News of my mom's struggle came second hand, from my dad. He would complain about driving all over the state for paperwork, paying hundreds of dollars in legal work, how silly all of it all was while we talked on the phone. I was happy to hear him complain, because even with all of our differences, I knew he was a man to get things in order, and get things done. I hated hearing him complain about the cost, because I felt how hard it was on him financially (also I still owe him 300 bucks for an emergency tooth pulling, sorry dad). When she texted me the picture of her residency card, I felt relief. They had done it, and got all the paperwork finished.
There was another text from my mom, right in between the two. "We still have your birthday my boy" with a few gift box emojis at the end. I am going to be thirty sooner than I care to admit, and my mom lives just a few too many toll booths away to where I don't make the drive very often (also yes I don't have the cash to shell out the 300 I owe dad) but my birthday was recently, and my mom is hell bent on making me cupcakes. She misses me in the way a hispanic mom misses her first born boy, I know. If I were to drive over there now, she would jump off the couch and out to my car, running the long curved driveway to come in for a hug.

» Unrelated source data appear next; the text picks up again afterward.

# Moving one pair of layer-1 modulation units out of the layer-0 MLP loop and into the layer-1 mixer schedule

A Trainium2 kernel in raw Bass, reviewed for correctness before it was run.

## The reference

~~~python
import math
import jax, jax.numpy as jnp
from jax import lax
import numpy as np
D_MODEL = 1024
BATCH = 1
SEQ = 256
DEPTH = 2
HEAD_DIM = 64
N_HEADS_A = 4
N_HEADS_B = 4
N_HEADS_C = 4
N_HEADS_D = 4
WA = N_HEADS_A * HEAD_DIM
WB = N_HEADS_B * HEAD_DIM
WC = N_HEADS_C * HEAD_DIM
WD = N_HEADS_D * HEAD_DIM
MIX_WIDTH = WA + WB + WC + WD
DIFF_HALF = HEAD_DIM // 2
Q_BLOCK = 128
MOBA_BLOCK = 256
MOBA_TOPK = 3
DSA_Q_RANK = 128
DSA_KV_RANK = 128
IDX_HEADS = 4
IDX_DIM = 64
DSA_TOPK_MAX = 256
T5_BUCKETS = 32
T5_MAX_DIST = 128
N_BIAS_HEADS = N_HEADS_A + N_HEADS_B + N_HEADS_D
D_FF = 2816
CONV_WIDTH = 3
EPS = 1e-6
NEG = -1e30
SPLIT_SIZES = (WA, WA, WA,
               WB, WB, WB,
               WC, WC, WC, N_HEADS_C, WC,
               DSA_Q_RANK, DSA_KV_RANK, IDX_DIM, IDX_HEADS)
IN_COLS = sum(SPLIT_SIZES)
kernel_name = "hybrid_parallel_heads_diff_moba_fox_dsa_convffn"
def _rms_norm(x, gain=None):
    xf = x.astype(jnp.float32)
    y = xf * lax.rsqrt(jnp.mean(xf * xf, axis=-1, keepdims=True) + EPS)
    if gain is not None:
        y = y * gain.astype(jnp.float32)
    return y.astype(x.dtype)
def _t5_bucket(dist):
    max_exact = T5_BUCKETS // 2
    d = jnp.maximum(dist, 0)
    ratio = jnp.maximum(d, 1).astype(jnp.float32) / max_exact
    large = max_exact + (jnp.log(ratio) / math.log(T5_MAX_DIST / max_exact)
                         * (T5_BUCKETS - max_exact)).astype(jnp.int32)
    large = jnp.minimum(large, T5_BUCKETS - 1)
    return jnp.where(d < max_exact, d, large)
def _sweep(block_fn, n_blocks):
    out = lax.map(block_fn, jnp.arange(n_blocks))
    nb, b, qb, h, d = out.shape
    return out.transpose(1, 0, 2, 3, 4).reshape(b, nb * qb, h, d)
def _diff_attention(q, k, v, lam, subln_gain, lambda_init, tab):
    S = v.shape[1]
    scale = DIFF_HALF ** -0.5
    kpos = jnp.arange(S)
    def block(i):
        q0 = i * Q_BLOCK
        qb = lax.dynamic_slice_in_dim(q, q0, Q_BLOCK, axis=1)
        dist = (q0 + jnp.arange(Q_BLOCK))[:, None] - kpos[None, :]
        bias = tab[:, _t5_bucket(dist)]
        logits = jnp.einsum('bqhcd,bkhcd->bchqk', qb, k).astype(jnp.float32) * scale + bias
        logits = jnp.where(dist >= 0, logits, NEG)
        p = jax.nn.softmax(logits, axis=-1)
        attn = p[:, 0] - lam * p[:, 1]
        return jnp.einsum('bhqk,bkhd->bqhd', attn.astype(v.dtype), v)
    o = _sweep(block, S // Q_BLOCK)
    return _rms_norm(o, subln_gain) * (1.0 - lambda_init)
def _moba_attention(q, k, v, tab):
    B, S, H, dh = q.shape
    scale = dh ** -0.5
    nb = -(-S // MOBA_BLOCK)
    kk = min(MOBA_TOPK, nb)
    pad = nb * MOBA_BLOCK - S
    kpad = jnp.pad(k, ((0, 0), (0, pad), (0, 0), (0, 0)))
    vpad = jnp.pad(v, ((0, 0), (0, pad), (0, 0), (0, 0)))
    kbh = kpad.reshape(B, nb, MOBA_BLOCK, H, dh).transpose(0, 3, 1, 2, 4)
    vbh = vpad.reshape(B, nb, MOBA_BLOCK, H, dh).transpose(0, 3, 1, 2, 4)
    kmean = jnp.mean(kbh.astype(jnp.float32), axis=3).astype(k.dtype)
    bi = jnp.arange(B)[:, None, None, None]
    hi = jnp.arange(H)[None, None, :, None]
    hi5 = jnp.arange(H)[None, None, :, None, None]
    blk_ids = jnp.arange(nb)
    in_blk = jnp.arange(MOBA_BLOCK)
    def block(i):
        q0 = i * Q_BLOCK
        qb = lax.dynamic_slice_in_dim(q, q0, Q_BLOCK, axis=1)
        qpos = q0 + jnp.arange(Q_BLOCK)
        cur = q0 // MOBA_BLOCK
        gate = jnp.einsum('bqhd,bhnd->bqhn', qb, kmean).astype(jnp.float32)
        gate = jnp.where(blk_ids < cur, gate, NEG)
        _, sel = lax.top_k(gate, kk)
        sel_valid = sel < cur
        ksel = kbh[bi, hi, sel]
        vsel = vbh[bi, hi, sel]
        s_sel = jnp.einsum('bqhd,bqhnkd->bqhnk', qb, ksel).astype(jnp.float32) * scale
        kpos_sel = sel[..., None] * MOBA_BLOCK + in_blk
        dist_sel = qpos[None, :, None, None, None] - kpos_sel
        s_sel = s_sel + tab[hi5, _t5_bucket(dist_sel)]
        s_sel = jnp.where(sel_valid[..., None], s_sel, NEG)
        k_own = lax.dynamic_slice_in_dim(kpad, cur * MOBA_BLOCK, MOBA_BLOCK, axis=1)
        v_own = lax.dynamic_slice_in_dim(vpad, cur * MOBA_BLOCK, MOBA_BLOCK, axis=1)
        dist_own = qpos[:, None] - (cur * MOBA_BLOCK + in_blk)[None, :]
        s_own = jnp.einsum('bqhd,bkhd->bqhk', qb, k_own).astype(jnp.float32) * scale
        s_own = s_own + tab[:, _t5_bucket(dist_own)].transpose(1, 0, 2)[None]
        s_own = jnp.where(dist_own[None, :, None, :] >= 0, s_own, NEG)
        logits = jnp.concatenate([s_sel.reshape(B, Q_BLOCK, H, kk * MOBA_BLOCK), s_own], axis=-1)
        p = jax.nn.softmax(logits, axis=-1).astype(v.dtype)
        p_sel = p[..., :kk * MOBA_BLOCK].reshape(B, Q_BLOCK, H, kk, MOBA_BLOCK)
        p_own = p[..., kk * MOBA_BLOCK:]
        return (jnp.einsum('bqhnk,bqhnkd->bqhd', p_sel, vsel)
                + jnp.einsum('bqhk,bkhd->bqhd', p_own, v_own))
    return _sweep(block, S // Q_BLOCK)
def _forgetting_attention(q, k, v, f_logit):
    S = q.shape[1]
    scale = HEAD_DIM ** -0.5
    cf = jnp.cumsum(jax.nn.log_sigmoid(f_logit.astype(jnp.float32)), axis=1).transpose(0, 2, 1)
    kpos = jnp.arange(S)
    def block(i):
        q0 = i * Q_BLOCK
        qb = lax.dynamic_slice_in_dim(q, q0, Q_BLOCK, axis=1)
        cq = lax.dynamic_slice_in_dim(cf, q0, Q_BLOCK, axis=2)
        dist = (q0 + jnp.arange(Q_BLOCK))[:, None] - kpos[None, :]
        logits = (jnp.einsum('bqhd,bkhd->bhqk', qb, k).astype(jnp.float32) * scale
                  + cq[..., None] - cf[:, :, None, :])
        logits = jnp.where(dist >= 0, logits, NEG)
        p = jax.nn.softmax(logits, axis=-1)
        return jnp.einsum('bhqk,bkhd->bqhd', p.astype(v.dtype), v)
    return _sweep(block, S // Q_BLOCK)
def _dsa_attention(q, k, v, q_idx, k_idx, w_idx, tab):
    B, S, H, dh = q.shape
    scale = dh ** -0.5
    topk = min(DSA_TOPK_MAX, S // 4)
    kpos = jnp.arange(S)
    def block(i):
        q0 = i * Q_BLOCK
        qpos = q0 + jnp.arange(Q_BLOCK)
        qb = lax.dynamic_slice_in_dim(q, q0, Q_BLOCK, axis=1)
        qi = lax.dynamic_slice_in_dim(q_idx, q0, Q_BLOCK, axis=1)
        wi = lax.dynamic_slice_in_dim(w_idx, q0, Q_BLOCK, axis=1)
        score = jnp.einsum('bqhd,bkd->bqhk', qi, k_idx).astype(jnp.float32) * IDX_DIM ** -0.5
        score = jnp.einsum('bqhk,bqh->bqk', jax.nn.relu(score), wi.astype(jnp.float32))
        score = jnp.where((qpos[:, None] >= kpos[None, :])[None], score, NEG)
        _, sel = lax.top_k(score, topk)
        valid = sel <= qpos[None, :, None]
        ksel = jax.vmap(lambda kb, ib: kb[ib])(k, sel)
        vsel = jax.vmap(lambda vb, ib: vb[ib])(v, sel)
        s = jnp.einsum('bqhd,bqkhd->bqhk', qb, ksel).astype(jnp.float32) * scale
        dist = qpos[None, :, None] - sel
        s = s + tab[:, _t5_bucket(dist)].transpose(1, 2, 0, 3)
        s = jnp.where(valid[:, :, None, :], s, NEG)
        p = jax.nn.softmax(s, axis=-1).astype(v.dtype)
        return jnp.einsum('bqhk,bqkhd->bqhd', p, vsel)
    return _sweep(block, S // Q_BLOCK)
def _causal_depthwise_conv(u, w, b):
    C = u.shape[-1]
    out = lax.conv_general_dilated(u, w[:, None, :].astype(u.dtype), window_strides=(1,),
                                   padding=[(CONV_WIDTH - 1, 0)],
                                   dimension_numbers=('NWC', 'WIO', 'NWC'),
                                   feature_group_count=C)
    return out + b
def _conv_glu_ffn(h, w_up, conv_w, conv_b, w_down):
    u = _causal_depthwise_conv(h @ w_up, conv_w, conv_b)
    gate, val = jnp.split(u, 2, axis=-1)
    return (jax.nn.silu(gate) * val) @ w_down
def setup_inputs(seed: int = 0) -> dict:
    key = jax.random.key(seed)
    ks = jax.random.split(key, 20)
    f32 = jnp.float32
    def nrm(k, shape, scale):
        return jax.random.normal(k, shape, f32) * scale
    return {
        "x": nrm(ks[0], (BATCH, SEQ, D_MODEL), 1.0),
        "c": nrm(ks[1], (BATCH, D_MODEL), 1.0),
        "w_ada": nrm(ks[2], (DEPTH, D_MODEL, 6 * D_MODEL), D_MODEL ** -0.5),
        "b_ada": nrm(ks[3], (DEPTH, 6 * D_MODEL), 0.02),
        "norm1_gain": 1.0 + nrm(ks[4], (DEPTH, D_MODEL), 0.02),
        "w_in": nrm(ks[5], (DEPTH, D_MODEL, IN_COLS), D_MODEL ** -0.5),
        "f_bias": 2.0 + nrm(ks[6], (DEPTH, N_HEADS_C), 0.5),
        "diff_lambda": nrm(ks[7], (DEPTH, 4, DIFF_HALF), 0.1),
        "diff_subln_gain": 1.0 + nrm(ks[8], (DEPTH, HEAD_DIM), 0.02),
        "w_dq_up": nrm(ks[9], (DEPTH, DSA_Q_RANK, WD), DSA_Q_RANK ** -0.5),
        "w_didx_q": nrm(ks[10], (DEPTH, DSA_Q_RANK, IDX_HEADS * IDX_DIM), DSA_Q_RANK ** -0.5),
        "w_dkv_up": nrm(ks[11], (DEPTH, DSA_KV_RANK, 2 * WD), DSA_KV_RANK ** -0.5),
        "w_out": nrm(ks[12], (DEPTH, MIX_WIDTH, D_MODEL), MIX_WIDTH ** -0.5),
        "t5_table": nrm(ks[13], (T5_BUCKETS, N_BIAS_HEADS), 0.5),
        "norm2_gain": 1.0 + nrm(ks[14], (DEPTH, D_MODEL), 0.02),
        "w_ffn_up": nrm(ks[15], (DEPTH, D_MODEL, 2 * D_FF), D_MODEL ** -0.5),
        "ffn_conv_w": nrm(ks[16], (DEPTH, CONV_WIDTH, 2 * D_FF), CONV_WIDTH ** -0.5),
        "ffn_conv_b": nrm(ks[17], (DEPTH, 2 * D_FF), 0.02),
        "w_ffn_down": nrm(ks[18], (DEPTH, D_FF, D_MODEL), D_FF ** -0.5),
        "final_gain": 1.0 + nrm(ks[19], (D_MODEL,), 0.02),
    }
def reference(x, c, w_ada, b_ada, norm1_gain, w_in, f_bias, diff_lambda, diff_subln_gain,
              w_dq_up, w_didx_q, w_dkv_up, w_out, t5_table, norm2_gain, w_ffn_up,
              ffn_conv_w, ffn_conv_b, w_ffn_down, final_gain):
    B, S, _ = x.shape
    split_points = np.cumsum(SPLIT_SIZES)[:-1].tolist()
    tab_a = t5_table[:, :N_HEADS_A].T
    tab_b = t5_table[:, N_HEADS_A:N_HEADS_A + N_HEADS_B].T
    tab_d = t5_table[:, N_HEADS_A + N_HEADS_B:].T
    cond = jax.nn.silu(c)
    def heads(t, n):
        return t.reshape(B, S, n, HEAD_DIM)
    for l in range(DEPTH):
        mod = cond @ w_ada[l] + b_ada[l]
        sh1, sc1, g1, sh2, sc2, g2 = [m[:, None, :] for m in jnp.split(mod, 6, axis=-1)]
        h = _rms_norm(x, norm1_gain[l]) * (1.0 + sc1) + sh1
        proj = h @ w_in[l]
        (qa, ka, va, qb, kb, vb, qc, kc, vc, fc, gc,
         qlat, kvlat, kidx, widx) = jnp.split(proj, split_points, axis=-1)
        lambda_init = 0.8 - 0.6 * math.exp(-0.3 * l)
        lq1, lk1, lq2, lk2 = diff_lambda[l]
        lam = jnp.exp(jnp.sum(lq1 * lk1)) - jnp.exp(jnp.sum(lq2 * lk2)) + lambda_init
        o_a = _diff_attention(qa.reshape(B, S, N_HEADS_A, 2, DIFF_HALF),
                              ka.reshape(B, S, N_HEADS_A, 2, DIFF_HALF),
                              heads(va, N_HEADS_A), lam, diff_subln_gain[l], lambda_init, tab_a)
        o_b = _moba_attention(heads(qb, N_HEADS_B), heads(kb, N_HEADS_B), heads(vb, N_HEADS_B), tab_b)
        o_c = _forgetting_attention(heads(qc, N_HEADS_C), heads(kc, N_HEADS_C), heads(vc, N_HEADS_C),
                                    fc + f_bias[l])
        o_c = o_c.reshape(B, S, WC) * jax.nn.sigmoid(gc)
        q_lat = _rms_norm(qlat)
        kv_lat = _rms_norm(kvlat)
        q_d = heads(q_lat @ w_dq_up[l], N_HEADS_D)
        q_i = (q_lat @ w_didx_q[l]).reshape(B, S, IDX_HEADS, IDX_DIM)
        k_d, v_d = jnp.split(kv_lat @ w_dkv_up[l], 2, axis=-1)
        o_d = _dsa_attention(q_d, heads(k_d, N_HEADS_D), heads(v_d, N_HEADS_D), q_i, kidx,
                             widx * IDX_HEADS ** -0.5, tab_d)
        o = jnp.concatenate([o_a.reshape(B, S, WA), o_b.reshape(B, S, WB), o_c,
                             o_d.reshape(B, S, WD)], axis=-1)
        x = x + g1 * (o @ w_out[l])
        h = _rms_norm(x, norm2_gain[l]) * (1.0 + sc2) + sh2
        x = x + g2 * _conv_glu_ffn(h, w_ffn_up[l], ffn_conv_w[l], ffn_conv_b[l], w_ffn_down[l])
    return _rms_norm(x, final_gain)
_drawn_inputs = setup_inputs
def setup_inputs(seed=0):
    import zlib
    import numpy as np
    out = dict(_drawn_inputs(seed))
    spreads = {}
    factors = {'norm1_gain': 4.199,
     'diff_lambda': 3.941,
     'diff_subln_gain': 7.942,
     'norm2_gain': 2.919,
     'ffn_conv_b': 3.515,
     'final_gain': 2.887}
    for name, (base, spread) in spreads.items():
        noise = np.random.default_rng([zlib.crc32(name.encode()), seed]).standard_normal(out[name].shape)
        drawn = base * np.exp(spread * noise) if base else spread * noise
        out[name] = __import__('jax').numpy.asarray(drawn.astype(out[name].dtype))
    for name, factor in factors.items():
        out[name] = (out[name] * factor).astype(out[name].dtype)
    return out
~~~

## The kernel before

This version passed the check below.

My whiteness clashes with how comfortably she is settling into her role as the only latin woman at her small southern church. She watches the babies, and I am certain she wants a grandchild of her own. Honestly if I can't afford dental insurance I sure can't afford a child, so she will have to keep waiting.
She lost her mother a few months back, and she couldn't go home to see things through, because she didn't have her residency card; she was afraid she couldn't get back in the country. She can now, but it feels too late. I am not scared of much, but the amount of pain she held in after that loss shakes me whenever it comes to mind, and the distance makes it worse. She was worlds away, losing her mother and leaving her sick father alone to himself.
Even though it was hard, I am glad she stayed here, and I am proud of her residency. I don't want to write "My mother was not allowed entry to her home due to a funeral for her mother." She is safe now, and I am getting my passport this year. I want to see her home, my grandfather. Maybe it will feel safer. Anything can happen, after all.